A decision tree regressor.
Syntax
parameters = dtrfit(X,y)
parameters = dtrfit(X,y,options)
Inputs
- X
- Training data.
- Type: double
- Dimension: vector | matrix
- y
- Target values.
- Type: double
- Dimension: vector | matrix
- options
- Type: struct
-
- criterion
- Function to measure quality of a split. 'mse' (default): mean squared error, 'friedman_mse': mean squared error with Friedman's improvement score for potential splits, 'mae': mean absolute error.
- Type: char
- Dimension: string
- splitter
- Strategy used to choose the split at each node. 'best' (default): chooses best split, 'random': chooses random split.
- Type: char
- Dimension: string
- max_depth
- The maximum depth of the tree. If not assigned, nodes are expanded until all leaves are pure or until all leaves contain less than min_samples_split.
- Type: integer
- Dimension: scalar
- min_samples_split
- The minimum number of samples required to split an internal node (default: 2). If integer, consider it as the minimum number. If float: (min_samples_split * n_samples) is taken as the minimum number of samples for each split.
- Type: double | integer
- Dimension: scalar
- min_samples_leaf
- The minimum number of samples required to be at a leaf node (default: 1). If number of samples are less than min_samples_leaf at any node, tree is not built further under that node.

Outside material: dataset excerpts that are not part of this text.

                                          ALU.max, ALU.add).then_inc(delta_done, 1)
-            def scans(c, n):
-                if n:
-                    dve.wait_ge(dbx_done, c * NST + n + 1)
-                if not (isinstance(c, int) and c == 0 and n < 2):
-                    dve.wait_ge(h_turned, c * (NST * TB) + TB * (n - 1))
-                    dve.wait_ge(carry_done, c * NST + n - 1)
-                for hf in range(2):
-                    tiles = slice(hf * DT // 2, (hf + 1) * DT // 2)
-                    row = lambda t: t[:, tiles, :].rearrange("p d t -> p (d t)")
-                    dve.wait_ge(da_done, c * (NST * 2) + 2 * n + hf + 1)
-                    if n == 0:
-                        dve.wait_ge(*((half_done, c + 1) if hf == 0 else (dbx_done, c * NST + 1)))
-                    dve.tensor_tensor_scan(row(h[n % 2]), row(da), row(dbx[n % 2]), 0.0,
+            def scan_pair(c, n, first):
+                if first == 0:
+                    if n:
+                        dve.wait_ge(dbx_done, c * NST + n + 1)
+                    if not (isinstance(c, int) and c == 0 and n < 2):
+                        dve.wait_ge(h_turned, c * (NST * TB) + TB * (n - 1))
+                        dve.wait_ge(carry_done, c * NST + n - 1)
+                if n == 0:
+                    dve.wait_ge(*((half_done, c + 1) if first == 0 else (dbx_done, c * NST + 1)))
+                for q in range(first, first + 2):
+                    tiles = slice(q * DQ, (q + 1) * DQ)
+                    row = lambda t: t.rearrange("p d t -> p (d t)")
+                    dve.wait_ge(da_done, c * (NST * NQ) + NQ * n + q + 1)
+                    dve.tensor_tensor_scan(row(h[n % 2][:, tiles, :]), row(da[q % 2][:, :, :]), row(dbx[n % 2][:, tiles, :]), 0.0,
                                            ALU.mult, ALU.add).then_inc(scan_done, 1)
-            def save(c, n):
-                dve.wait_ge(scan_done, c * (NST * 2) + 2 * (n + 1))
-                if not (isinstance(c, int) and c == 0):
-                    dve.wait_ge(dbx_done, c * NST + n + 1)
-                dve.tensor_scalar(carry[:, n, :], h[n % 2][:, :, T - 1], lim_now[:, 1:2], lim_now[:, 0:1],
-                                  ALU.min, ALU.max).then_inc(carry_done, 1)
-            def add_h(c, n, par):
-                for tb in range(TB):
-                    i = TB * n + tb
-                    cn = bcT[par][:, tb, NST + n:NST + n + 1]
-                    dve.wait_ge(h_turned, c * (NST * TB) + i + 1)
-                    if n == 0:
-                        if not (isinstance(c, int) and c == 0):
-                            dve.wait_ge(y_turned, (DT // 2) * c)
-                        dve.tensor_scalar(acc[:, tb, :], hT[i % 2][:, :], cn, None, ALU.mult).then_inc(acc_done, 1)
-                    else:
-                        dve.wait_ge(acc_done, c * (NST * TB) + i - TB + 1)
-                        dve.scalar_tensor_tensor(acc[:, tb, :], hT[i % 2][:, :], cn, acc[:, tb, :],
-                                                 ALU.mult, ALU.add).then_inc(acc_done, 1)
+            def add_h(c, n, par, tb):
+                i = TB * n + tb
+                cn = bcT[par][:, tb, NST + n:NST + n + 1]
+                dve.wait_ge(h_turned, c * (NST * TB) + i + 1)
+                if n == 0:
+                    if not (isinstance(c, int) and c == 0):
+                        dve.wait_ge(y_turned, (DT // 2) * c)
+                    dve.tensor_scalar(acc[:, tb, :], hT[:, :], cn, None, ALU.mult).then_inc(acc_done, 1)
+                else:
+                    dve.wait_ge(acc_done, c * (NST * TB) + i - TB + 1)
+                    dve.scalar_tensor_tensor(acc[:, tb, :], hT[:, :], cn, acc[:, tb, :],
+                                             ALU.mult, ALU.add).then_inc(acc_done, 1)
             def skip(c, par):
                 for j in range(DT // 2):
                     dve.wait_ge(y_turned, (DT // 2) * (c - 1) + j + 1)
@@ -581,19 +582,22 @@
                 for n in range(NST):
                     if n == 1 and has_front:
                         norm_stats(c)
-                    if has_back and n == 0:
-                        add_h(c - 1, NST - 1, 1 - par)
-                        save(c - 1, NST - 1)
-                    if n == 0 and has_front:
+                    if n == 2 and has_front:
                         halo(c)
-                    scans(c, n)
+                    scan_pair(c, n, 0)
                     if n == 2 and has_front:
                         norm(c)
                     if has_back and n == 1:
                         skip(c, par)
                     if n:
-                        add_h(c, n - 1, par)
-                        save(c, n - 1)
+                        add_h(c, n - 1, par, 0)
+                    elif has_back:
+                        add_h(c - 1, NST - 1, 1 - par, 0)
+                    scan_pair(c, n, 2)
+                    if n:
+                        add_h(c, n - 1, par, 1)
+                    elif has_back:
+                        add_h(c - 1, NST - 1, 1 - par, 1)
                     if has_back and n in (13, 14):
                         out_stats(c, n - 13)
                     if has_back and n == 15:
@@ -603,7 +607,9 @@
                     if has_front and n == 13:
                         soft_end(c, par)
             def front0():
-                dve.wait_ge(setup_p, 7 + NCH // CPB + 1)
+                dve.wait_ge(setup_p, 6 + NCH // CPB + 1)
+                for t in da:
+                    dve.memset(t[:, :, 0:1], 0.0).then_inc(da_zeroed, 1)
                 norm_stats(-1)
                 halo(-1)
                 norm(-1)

If integer: consider it as the minimum number. If float: (min_samples_leaf * number of samples) is taken as the minimum number of samples for each node.
- Type: double | integer
- Dimension: scalar
- min_weight_fraction_leaf
- The minimum weighted fraction of the sum total of weights (of all the input samples) required to be at a leaf node (default: 0).
- Type: double
- Dimension: scalar
- max_features
- The number of features to consider when looking for the best split (default: number of features in training data). If integer: At each split, consider max_features. If float: At each split, consider floor(max_features * n_features).
- Type: double | integer
- Dimension: scalar
- random_state
- Controls the randomness of the model. At each split, features are randomly permuted. random_state is the seed used by the random number generator.
- Type: integer
- Dimension: scalar
- max_leaf_nodes
- Grow a tree with max_leaf_nodes in best-first fashion. Best nodes are defined by its reduction in impurity. If not assigned, then unlimited number of leaf nodes.
- Type: integer
- Dimension: scalar
- min_impurity_decrease
- A node will be split if this split reduces the impurity >= this value (default: 0).
- Type: double
- Dimension: scalar
Outputs
- parameters
- Contains all the values passed to dtrfit method as options. Additionally it has below key-value pairs.
- Type: struct
-
- scorer
- Function handle pointing to r2 function (R2 Coefficient of Determination).
- Type: function handle
- n_samples
- Number of rows in the training data.
- Type: integer
- Dimension: scalar
- n_features
- Number of columns in the training data.
- Type: integer
- Dimension: scalar
Example
Usage of dtrfit with options
X = [1 2 3; 4 5 6; 7 8 9; 10 11 12; 13 14 15; 16 17 18; 19 20 21];
y = [1, 2, 3, 4, 5, 6, 7];
options = struct;
options.random_state = 3; options.criterion = 'mae';
parameters = dtrfit(X, y, options);
parameters = struct [
criterion: mae
min_impurity_decrease: 0
min_samples_leaf: 1
min_samples_split: 2
min_weight_fraction_leaf: 0
model_name: model_1635312674663063
n_features: 3
n_samples: 7
random_state: 3
scorer: @r2
splitter: best
]
Comments
It performs regression by constructing a Decision Tree. Once the tree construction is over, it can be used for prediction using dtrpredict method. Output 'parameters' can be passed to dtrpredict function.